Can I fine-tune open-source models like Llama with the same data format?

Not directly. Open-source models use different training frameworks (like Hugging Face Transformers, Axolotl, or LLaMA Factory), each with their own data format conventions. However, the conceptual structure is similar: input-output pairs organized as conversations. The [Fine-Tuning Formatter](/tools/fine-tuning-formatter) can convert between common formats.

How long does fine-tuning take?

OpenAI fine-tuning typically completes in 30 minutes to 2 hours depending on dataset size and model. Anthropic and Google timelines vary. Self-hosted fine-tuning on Llama 70B can take 4-24 hours on a single A100 GPU depending on the dataset and training configuration.

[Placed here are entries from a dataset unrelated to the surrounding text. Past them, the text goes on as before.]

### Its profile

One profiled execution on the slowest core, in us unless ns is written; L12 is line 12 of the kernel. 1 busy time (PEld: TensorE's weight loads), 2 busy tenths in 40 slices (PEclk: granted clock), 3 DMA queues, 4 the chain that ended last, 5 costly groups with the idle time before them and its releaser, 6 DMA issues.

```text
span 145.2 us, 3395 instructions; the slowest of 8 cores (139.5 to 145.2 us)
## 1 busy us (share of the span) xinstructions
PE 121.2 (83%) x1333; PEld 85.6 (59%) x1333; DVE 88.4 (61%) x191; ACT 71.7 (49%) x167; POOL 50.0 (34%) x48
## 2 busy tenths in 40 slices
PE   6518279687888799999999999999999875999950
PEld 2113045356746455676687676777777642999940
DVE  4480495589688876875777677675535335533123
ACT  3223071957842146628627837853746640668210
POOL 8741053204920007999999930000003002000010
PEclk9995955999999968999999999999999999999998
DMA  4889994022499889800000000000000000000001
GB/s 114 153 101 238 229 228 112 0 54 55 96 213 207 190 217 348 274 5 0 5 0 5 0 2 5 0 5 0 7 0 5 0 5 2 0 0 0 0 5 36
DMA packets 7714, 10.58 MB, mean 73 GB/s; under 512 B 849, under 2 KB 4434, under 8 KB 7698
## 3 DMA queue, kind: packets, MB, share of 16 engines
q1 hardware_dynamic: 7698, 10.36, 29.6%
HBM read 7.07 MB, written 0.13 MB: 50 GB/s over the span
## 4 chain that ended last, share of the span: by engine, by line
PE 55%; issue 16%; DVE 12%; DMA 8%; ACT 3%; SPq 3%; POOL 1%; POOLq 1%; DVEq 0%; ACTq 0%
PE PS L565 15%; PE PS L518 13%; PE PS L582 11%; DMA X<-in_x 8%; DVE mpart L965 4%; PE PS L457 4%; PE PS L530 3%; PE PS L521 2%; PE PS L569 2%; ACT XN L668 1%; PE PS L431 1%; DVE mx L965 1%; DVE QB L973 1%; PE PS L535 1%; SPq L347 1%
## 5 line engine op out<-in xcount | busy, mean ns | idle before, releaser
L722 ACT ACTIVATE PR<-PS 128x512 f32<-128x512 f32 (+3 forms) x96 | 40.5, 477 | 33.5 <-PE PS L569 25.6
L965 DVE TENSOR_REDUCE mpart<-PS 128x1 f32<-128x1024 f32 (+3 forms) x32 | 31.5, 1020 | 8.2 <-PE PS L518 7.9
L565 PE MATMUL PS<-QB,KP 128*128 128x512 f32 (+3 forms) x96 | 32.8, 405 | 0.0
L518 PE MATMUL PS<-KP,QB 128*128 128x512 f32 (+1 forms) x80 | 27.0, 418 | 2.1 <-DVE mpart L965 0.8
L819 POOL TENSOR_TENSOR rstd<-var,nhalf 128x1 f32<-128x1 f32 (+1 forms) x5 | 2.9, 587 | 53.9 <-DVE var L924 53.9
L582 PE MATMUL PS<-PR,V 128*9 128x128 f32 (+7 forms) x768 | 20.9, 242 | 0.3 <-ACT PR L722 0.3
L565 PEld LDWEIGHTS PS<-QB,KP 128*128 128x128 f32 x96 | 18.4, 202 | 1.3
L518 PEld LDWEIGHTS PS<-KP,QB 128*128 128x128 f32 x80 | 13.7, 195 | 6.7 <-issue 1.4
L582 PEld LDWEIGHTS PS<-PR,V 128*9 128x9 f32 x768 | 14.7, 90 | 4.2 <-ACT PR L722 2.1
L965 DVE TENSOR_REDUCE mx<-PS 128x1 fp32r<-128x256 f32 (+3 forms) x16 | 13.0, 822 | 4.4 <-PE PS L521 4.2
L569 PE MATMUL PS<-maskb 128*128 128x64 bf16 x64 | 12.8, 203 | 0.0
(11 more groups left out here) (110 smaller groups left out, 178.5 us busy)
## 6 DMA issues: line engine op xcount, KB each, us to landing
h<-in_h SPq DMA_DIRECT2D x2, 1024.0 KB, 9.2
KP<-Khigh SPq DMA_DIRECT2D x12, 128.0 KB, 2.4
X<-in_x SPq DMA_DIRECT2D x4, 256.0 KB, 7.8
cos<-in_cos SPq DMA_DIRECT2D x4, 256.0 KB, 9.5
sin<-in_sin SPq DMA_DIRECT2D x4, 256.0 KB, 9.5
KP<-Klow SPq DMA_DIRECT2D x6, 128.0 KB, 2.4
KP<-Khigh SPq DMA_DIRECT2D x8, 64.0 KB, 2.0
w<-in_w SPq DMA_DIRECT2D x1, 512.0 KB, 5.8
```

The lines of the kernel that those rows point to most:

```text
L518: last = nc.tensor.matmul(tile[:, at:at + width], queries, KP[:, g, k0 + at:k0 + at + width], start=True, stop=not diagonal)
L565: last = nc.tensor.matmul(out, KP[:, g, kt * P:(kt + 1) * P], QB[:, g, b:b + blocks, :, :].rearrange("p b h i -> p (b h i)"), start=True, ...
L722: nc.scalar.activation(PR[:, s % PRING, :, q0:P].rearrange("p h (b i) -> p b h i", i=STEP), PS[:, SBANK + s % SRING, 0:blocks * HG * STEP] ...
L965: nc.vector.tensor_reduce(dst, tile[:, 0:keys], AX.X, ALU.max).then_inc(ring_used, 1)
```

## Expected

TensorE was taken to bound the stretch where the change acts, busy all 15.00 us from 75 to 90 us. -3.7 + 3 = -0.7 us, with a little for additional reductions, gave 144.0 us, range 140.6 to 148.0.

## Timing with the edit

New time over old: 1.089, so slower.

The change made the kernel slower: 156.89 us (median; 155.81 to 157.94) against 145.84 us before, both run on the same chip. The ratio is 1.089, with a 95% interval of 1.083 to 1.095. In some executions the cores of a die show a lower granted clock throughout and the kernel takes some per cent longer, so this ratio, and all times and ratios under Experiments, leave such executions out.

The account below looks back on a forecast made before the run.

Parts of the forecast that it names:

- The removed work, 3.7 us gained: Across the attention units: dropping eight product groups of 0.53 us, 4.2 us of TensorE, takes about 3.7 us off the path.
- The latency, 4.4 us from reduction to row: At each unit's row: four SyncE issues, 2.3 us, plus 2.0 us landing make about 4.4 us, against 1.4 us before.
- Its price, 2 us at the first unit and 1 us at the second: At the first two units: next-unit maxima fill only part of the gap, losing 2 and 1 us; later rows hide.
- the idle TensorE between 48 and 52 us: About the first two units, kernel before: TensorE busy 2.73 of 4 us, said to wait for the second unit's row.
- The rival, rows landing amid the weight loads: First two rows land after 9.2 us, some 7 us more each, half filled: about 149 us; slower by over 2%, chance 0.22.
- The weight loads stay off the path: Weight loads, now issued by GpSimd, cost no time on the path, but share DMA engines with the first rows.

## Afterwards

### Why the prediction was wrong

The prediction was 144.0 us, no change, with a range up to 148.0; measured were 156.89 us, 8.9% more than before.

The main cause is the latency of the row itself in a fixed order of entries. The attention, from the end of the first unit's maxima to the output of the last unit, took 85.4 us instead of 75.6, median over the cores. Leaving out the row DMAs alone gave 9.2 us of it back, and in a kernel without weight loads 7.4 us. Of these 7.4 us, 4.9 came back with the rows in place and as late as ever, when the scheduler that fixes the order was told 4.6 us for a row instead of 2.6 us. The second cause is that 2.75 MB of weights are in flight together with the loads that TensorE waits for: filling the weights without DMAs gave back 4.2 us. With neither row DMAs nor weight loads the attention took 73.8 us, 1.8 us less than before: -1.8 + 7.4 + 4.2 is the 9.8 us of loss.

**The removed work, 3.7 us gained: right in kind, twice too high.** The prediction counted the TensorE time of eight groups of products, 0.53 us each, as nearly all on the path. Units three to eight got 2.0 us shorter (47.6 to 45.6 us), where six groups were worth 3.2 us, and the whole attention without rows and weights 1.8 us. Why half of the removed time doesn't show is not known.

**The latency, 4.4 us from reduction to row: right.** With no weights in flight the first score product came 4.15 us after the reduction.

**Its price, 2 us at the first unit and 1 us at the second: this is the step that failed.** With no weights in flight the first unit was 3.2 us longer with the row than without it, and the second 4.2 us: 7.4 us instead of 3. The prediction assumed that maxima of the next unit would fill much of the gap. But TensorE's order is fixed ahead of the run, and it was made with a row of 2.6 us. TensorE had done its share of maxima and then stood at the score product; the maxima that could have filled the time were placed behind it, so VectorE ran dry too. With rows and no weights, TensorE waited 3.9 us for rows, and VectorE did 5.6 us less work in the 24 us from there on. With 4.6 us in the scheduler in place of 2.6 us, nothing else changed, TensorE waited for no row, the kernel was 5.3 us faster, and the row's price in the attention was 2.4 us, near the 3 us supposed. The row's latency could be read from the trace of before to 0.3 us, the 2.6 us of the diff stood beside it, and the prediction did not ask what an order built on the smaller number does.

Is fine-tuning better than prompt engineering?

They solve different problems. Prompt engineering is faster, cheaper, and more flexible. Fine-tuning is better for consistent formatting, domain-specific behavior, and reducing token usage (because you no longer need lengthy few-shot examples in every prompt). Start with prompt engineering. Fine-tune only when you have identified a specific behavior that prompting alone cannot achieve reliably.

What happens if my training data has errors?

The model learns from your errors. If 10% of your training examples have incorrect outputs, the fine-tuned model will reproduce those errors approximately 10% of the time. This is why data quality review is critical. Have a domain expert validate a random sample of your training data before uploading it.

Can I fine-tune a model to forget its safety training?

No. All major providers have safeguards that prevent fine-tuning from overriding safety behavior. Attempting to do so will result in your fine-tuning job being rejected or your API access being revoked. Fine-tuning is for specialization within the model's existing safety boundaries.